Post-Regularization Confidence Bands for Ordinary Differential Equations
Ordinary differential equation (ODE) is an important tool to study the dynamics of a system of biological and physical processes. A central question in ODE modeling is to infer the significance of individual regulatory effect of one signal variable on another. However, building confidence band for ODE with unknown regulatory relations is challenging, and it remains largely an open question.
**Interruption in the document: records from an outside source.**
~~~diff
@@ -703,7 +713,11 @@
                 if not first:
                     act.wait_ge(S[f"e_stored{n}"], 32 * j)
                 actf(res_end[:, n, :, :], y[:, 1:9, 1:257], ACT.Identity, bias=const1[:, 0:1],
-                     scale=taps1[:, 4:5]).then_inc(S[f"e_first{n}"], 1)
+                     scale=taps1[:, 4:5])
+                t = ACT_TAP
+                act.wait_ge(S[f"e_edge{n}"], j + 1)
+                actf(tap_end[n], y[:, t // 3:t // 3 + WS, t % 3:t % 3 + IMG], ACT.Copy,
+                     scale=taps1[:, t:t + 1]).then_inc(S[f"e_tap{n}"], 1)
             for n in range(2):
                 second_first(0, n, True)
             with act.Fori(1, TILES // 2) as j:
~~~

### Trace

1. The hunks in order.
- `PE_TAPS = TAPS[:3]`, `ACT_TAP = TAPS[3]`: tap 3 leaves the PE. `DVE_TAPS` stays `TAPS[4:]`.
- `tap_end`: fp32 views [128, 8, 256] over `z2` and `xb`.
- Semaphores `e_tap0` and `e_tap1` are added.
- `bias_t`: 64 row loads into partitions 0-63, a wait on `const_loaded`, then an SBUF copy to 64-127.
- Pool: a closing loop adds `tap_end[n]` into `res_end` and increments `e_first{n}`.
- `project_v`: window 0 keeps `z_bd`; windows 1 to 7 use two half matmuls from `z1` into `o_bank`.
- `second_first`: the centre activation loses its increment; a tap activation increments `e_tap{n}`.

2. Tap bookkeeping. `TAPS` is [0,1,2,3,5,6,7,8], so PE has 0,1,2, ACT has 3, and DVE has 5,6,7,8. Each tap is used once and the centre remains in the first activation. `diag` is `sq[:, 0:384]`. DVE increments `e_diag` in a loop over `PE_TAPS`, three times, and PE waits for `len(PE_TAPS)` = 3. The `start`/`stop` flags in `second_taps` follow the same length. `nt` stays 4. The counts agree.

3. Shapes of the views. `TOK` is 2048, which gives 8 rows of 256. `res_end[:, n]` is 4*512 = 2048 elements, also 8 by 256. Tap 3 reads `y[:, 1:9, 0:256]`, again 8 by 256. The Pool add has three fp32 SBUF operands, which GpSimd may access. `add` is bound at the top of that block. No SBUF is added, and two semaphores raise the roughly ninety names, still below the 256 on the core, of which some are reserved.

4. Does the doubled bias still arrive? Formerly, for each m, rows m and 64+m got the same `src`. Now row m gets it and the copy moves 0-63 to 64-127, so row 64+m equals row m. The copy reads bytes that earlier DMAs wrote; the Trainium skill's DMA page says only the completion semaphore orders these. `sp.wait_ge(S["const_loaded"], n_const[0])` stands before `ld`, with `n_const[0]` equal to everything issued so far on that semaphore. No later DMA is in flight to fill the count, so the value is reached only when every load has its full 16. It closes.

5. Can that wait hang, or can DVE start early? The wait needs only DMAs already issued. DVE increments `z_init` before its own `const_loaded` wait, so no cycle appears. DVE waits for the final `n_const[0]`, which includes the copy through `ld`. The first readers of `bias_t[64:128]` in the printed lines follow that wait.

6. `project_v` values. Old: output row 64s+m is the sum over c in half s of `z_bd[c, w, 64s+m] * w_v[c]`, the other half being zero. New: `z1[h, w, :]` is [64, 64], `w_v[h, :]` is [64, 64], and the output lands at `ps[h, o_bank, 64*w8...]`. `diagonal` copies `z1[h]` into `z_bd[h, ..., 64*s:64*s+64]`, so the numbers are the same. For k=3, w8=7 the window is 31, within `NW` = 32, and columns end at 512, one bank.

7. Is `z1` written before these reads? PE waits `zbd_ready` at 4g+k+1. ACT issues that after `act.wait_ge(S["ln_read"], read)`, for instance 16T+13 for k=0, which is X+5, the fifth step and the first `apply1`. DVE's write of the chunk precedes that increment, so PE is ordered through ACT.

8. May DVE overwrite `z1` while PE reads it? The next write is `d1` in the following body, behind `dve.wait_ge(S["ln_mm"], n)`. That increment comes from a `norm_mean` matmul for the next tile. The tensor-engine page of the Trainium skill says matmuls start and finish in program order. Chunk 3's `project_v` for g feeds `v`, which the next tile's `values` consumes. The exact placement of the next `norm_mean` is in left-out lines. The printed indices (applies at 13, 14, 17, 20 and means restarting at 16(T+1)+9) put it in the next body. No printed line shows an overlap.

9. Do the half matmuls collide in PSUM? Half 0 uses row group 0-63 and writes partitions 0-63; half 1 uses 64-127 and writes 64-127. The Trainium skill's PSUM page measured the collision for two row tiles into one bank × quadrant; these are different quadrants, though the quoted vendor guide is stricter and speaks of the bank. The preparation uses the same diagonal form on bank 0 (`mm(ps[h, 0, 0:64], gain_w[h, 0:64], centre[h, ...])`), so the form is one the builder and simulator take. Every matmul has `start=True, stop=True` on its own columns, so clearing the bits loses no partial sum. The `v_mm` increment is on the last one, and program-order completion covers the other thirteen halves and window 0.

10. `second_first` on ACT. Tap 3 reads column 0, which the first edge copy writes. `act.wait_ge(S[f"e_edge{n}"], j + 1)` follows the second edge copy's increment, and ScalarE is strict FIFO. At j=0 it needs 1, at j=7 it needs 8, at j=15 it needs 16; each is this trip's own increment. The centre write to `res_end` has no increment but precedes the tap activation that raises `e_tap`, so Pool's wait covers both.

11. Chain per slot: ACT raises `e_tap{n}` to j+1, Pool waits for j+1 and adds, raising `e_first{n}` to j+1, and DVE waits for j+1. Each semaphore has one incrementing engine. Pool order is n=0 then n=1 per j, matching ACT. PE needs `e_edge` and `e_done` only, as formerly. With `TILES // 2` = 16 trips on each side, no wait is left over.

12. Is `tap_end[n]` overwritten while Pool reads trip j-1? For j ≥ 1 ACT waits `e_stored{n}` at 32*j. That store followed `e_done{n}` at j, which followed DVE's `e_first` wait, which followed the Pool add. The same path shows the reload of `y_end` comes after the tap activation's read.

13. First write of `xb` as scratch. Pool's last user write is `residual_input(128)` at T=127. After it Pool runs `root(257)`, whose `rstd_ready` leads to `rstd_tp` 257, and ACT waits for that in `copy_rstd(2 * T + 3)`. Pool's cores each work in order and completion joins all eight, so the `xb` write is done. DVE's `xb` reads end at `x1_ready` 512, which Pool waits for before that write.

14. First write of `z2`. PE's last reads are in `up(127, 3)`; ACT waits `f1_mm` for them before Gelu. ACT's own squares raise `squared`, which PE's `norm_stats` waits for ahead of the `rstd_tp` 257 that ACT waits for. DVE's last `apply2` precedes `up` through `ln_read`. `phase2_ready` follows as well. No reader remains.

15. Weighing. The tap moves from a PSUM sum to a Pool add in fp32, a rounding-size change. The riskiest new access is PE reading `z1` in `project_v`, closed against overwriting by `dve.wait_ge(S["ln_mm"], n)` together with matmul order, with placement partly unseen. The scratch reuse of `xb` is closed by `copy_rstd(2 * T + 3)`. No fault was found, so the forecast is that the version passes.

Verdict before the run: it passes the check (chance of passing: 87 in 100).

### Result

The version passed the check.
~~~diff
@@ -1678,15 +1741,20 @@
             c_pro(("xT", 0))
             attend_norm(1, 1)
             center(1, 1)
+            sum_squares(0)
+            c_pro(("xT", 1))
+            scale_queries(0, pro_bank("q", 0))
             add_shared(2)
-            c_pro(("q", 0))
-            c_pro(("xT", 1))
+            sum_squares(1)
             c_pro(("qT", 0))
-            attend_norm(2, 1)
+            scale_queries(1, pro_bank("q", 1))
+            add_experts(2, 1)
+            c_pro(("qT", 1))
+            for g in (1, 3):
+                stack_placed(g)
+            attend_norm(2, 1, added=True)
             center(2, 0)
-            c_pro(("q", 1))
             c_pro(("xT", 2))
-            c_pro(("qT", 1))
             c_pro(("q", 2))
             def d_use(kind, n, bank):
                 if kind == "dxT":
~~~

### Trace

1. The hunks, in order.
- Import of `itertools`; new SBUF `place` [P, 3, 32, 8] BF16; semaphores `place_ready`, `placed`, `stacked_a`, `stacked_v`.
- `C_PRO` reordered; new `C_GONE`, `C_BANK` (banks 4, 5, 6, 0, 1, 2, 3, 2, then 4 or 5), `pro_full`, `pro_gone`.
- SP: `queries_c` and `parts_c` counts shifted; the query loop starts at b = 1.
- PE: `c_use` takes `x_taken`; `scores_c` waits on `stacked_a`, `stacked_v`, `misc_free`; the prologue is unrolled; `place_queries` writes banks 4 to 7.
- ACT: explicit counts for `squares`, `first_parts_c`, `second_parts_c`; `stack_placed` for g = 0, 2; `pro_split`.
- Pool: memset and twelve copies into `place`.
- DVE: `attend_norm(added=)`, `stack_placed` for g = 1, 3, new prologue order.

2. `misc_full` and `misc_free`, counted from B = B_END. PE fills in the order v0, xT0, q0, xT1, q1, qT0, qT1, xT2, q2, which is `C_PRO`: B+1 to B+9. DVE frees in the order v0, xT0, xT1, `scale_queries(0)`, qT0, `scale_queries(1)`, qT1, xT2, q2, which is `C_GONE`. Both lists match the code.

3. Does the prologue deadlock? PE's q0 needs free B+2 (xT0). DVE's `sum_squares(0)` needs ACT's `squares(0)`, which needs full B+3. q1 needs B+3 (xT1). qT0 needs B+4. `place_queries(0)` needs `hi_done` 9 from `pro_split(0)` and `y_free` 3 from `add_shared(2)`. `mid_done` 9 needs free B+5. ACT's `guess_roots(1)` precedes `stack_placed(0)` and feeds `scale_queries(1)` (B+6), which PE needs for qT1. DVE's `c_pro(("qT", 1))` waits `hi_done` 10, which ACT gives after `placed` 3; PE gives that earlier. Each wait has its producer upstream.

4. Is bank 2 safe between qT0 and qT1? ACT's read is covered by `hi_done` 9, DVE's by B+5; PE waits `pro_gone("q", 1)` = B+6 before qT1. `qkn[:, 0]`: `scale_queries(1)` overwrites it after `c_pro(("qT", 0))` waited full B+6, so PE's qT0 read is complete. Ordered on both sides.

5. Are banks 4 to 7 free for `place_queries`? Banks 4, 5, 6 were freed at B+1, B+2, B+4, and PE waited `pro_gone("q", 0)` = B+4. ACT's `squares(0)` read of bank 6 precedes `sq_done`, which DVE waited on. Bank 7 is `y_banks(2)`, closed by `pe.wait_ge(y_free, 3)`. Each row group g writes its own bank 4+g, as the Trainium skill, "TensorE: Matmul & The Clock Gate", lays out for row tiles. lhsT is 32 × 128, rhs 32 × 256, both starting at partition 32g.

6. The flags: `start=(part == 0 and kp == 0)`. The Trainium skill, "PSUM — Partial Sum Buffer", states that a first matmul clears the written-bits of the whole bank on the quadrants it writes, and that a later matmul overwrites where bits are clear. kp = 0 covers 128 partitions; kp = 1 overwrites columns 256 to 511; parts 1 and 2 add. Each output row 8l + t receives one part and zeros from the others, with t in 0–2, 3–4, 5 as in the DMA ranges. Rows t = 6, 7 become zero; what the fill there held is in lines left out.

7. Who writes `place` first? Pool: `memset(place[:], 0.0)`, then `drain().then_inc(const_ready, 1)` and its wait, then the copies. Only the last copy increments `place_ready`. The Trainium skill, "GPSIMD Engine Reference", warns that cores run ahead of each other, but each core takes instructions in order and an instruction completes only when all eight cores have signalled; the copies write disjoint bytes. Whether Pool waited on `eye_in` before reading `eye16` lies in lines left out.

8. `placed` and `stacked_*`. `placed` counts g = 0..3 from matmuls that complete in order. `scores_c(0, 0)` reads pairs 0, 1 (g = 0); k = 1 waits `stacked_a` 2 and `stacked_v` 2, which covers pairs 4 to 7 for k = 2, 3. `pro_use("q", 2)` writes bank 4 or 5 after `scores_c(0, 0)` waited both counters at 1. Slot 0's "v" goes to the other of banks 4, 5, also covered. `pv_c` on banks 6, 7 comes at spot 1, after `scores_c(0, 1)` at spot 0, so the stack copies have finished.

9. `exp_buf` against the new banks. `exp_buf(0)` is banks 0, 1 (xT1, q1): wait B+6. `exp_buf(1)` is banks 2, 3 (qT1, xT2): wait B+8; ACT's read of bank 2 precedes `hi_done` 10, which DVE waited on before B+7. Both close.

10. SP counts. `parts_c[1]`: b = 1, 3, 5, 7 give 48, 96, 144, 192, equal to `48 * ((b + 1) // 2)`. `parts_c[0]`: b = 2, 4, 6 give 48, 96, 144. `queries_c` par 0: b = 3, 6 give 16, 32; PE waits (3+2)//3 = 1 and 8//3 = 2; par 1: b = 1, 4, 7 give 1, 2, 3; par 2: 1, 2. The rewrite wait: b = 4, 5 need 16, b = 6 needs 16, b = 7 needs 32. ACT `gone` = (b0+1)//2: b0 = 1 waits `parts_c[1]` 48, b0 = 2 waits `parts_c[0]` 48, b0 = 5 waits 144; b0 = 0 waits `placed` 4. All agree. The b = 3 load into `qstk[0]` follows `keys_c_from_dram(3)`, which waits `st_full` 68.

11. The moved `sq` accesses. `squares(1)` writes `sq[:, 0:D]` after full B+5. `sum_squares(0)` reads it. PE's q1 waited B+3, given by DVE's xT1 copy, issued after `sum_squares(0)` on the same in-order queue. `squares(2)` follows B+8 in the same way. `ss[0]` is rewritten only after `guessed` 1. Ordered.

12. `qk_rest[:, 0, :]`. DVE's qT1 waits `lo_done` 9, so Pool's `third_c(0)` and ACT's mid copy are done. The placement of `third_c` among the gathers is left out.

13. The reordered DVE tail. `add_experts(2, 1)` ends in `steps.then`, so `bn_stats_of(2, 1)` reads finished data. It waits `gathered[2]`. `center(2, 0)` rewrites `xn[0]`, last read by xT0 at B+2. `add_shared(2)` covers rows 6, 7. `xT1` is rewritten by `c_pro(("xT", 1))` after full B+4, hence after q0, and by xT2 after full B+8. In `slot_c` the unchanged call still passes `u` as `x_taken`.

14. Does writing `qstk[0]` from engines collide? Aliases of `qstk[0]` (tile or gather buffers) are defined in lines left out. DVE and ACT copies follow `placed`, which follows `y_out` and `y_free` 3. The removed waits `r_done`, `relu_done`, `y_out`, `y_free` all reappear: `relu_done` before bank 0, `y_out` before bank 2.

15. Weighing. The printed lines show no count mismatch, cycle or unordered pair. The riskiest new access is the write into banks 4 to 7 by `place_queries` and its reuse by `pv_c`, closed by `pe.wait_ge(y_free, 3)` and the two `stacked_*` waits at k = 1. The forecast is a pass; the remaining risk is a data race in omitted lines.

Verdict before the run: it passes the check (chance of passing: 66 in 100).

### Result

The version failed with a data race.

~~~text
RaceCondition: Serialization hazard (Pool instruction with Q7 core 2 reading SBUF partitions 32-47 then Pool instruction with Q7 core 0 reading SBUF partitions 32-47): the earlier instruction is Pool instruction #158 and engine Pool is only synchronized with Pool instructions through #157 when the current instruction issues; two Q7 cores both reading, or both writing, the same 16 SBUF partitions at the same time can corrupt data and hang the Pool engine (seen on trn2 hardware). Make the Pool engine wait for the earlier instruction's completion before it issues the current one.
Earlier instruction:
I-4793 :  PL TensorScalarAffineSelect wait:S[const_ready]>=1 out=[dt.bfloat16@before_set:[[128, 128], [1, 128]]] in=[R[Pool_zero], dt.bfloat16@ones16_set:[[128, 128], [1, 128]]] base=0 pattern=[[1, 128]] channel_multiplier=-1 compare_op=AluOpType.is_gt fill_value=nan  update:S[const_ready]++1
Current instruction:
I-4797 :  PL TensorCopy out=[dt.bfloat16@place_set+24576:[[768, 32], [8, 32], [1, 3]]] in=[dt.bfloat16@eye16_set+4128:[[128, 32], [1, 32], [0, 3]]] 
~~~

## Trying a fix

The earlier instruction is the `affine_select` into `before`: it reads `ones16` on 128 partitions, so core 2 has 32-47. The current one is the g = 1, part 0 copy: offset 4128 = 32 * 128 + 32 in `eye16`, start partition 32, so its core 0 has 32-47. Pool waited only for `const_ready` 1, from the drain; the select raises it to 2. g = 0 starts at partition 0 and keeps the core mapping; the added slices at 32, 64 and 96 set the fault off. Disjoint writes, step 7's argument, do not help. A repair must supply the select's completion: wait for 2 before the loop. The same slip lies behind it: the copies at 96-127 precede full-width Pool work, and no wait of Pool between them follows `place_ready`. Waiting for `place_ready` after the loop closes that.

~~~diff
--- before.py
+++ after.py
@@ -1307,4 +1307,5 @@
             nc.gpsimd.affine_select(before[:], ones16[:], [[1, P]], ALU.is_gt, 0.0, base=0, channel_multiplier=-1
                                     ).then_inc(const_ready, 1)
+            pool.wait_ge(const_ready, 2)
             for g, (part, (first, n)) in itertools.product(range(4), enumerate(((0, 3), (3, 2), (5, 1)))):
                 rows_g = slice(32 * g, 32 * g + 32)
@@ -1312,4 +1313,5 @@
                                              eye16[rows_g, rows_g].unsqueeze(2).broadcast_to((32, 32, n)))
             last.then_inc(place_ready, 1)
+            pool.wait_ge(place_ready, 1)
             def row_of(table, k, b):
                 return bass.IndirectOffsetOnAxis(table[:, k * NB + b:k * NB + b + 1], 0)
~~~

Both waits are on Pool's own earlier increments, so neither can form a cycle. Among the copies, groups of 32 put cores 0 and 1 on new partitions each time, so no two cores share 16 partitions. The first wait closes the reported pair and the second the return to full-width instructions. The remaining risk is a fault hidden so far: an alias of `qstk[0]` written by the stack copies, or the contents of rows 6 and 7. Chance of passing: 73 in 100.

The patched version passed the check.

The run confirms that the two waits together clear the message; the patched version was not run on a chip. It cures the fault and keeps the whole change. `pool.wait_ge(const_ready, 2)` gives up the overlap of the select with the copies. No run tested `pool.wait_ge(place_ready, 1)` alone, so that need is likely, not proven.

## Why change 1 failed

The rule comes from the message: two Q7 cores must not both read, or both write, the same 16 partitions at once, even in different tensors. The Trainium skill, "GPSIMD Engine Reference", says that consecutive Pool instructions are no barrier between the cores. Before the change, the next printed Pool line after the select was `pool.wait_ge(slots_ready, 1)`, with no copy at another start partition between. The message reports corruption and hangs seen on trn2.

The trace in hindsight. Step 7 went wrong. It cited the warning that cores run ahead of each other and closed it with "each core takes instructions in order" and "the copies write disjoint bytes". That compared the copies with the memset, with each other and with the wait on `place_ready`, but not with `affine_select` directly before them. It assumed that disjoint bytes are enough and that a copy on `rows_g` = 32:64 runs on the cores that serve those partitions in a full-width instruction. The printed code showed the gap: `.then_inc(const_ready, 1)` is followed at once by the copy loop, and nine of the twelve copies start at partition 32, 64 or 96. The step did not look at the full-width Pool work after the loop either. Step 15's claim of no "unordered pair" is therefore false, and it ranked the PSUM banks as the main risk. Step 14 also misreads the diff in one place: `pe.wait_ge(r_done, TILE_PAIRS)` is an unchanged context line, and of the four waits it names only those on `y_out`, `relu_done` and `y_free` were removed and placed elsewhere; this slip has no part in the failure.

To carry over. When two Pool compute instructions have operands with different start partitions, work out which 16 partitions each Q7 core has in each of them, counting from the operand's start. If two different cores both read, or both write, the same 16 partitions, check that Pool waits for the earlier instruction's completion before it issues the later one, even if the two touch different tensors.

In this article, we construct post-regularization confidence band for individual regulatory function in ODE with unknown functionals and noisy data observations. Our proposal is the first of its kind, and is built on two novel ingredients. The first is a new localized kernel learning approach that combines reproducing kernel learning with local Taylor approximation, and the second is a new de-biasing method that tackles infinite-dimensional functionals and additional measurement errors. We show that the constructed confidence band has the desired asymptotic coverage probability, and the recovered regulatory network approaches the truth with probability tending to one. We establish the theoretical properties when the number of variables in the system can be either smaller or larger than the number of sampling time points, and we study the regime-switching phenomenon. We demonstrate the efficacy of the proposed method through both simulations and illustrations with two data applications.